[Recorded data]
────────
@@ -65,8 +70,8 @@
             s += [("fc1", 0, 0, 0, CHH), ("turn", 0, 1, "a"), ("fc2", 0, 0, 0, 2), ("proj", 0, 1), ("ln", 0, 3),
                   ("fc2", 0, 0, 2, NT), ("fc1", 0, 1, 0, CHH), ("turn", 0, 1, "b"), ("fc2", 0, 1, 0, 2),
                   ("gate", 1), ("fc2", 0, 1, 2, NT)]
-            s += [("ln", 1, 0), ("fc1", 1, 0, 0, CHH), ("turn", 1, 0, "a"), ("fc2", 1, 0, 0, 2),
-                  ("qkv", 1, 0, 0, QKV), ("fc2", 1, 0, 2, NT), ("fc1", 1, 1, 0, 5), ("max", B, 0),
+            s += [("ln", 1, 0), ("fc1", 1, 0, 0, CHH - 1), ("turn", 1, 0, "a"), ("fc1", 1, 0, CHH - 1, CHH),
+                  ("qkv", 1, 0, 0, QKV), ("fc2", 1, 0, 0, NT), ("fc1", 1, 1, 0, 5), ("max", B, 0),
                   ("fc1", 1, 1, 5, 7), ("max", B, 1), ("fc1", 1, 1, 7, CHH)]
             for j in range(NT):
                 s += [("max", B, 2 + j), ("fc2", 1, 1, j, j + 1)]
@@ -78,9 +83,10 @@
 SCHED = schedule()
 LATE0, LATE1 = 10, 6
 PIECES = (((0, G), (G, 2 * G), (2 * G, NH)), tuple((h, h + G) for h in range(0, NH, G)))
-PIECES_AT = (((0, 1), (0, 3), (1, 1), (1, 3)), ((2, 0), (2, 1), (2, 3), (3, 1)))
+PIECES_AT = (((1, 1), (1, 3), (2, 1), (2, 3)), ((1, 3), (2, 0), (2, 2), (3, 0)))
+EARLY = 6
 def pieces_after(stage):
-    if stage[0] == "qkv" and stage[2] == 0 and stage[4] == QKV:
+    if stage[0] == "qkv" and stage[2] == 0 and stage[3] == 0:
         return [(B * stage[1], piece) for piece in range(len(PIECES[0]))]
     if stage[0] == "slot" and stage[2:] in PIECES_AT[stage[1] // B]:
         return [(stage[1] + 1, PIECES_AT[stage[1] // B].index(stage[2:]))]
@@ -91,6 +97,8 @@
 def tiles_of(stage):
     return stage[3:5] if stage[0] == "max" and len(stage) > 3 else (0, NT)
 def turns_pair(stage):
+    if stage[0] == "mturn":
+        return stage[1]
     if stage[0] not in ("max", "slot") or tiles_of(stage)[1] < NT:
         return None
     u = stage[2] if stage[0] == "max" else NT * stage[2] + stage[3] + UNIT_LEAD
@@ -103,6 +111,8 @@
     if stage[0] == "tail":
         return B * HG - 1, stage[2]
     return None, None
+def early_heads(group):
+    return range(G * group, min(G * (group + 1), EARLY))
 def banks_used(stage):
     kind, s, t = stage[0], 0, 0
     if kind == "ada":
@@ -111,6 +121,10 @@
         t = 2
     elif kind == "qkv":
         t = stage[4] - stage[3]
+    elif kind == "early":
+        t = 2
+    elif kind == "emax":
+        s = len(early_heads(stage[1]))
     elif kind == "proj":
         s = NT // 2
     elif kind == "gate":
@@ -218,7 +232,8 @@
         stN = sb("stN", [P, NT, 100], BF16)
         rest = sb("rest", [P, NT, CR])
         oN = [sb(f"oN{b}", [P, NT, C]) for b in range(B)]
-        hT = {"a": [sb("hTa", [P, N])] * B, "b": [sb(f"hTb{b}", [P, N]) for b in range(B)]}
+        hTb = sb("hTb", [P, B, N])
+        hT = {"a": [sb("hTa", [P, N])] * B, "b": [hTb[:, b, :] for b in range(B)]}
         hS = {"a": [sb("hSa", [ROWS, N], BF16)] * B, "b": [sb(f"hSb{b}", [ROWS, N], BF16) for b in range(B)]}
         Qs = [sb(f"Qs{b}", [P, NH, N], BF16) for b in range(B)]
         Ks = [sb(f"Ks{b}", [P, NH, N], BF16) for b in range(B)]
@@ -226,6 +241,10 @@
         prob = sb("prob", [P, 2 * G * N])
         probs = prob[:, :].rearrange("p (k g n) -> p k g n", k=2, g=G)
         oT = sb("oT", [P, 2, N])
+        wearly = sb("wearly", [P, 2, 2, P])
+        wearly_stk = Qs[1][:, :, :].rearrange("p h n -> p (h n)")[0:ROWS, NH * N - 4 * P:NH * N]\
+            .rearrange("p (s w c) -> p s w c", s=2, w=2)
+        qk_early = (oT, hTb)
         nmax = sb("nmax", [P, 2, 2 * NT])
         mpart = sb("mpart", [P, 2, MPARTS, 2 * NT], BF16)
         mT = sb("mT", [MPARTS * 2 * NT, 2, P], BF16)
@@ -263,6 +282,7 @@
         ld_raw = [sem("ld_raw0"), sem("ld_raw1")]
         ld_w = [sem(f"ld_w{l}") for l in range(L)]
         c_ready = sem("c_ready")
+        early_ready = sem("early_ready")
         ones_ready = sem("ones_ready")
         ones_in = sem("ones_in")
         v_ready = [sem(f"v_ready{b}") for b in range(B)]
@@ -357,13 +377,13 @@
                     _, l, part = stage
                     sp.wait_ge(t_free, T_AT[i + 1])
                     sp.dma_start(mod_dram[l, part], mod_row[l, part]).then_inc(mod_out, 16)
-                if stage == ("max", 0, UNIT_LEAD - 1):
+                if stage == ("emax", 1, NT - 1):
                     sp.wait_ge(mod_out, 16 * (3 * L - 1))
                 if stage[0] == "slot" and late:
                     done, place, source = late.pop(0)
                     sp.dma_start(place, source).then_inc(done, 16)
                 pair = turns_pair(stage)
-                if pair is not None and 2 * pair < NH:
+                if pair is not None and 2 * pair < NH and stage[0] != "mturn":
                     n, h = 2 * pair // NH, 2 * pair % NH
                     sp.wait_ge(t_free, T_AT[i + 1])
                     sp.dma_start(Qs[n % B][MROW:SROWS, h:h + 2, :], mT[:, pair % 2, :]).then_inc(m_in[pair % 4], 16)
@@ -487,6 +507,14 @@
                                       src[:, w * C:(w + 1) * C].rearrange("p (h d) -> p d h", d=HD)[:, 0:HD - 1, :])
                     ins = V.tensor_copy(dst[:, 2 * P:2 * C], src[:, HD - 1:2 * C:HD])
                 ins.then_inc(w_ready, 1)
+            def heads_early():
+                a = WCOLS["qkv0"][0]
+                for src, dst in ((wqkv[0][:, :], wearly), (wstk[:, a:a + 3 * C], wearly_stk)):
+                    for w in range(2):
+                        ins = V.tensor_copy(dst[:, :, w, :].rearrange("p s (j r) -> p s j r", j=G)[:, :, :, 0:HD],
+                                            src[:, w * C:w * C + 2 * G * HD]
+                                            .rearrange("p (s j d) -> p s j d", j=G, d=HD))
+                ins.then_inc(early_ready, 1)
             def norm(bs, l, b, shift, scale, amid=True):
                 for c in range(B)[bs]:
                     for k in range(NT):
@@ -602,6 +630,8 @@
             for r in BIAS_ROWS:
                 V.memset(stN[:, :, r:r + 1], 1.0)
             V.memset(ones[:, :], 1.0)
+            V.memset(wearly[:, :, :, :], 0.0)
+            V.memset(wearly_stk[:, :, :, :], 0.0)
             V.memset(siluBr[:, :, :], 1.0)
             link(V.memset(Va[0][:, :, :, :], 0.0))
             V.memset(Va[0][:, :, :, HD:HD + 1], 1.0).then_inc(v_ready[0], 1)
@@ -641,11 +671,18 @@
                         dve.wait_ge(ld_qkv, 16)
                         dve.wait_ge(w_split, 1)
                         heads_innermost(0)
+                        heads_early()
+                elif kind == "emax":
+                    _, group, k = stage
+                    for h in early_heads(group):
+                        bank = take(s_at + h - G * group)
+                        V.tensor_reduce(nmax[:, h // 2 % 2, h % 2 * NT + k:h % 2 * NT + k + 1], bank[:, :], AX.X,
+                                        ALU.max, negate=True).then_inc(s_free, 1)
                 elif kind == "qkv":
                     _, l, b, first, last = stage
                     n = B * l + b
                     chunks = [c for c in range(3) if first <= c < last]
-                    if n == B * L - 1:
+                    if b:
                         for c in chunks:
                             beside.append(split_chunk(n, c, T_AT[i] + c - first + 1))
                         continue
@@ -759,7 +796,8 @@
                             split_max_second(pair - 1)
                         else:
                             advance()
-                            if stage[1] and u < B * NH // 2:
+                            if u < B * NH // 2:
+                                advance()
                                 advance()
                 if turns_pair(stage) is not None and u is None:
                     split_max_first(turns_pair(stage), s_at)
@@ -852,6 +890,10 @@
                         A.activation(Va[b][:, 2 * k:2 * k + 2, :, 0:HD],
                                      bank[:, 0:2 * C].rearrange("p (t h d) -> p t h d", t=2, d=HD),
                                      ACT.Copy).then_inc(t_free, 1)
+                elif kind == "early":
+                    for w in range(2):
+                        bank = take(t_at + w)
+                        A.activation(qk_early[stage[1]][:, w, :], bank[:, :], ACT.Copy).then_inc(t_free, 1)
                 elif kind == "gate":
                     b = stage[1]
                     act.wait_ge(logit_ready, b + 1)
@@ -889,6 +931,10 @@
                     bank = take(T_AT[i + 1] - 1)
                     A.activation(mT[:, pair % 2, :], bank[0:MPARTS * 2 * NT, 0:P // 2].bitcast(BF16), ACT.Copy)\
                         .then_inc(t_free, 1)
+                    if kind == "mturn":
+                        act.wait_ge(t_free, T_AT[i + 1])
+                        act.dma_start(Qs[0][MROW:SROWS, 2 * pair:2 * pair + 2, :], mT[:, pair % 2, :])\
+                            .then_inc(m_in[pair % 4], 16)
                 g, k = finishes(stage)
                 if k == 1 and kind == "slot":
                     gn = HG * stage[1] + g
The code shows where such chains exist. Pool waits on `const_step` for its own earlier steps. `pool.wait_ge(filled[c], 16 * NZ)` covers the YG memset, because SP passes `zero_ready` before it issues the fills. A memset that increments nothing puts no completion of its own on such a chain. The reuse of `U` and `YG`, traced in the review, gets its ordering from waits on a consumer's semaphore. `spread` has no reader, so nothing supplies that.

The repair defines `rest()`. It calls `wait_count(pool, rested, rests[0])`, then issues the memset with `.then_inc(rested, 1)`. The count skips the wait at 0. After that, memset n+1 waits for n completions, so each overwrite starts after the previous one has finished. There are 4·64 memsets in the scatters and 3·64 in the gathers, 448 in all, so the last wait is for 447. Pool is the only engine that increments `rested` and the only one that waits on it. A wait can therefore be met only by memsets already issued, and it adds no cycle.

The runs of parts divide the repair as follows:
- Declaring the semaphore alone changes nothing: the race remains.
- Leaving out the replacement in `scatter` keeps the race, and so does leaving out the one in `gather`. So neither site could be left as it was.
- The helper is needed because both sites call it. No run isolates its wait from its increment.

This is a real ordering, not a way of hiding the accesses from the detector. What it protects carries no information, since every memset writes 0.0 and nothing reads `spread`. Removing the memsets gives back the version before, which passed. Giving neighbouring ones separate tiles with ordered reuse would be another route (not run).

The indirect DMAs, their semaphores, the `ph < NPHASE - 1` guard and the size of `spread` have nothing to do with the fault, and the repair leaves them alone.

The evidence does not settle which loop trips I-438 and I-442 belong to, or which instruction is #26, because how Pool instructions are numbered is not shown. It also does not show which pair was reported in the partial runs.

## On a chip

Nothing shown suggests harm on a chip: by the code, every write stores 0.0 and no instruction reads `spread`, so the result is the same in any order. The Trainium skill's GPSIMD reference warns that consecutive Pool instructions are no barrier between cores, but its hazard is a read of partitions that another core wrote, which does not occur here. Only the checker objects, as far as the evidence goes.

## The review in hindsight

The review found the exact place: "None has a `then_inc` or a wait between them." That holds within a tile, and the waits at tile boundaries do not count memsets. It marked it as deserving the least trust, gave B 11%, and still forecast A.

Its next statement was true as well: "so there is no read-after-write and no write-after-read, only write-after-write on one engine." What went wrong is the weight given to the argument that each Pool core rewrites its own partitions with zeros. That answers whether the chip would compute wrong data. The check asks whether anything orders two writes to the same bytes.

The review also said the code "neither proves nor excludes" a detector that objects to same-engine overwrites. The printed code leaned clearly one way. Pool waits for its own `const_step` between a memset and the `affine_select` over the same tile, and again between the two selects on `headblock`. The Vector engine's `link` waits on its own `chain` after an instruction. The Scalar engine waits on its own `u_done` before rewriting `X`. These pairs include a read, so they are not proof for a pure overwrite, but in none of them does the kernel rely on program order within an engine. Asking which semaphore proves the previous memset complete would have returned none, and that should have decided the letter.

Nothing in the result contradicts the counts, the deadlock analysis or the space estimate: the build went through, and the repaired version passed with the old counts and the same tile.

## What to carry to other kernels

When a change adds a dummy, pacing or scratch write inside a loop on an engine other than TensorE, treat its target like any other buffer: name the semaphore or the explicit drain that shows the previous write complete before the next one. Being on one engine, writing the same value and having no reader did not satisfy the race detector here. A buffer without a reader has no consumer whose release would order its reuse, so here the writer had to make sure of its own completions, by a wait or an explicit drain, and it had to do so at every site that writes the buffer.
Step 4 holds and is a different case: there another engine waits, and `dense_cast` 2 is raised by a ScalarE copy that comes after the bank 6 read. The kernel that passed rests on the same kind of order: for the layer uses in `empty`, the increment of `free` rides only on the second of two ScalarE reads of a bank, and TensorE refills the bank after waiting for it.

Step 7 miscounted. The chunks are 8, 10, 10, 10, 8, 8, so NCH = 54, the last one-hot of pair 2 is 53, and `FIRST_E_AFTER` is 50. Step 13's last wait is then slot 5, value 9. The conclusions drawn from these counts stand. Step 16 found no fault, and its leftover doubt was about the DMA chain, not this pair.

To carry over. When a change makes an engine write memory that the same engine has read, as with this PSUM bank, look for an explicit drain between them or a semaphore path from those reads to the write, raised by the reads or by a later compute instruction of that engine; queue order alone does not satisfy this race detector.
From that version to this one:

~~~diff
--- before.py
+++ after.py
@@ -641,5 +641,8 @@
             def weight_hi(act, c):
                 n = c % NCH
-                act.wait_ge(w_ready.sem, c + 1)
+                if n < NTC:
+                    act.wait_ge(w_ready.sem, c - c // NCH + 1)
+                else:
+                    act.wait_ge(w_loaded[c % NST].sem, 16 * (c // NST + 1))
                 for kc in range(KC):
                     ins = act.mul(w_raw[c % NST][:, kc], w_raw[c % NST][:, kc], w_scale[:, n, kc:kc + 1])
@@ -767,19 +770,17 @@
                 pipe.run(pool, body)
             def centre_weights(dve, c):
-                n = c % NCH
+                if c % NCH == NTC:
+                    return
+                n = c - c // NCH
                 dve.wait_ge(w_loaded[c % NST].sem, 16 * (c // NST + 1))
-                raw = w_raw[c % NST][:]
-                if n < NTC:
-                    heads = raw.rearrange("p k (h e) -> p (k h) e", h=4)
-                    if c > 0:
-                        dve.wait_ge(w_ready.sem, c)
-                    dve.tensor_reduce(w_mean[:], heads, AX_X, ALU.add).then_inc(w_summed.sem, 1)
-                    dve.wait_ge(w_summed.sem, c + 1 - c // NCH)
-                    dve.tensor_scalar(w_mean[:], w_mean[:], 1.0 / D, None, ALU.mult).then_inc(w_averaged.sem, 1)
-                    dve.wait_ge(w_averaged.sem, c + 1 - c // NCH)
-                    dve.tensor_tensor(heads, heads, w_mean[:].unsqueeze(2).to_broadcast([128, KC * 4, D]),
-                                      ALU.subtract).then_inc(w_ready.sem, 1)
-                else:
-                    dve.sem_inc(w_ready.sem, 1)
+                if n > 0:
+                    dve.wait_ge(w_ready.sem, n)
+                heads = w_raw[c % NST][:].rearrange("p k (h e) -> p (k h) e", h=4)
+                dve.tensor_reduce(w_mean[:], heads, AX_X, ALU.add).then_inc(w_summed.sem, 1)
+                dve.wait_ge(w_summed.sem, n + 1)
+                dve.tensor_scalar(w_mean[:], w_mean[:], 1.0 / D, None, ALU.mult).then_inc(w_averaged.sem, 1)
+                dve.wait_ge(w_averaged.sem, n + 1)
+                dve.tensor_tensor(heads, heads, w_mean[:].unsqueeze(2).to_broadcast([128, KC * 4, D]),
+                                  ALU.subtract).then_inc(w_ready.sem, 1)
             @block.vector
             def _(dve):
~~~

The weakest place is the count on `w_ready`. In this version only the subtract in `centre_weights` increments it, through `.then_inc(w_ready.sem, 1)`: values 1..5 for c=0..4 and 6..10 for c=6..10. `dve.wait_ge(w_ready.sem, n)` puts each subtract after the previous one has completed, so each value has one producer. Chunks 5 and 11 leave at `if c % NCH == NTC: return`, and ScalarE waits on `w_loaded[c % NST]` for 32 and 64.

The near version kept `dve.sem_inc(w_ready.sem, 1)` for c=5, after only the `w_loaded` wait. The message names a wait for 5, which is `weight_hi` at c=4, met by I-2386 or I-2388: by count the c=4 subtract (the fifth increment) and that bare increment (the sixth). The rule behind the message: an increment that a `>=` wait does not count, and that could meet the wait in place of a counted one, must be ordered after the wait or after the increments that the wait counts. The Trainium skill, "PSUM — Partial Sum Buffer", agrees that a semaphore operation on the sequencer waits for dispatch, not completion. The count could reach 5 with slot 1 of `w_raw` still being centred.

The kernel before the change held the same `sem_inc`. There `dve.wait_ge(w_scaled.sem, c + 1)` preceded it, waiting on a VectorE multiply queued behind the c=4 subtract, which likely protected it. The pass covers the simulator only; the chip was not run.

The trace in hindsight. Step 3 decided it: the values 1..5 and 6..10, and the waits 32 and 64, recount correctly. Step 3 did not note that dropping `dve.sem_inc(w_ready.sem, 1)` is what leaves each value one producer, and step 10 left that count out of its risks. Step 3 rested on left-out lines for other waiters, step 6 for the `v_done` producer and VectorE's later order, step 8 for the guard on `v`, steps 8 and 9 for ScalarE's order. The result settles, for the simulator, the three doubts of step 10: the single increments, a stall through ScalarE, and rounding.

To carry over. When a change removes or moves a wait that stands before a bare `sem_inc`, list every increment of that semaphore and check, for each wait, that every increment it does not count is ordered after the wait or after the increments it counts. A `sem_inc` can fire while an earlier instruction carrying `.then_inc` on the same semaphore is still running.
────────
*Task goal*. Using the data above, repeat exactly the lines that begin at the line with "g, k = finishes(stage)" and end at the line with "gn = HG * stage[1] + g", both ends included.

*Result of this task*.
                 g, k = finishes(stage)
                 if k == 1 and kind == "slot":
                     gn = HG * stage[1] + g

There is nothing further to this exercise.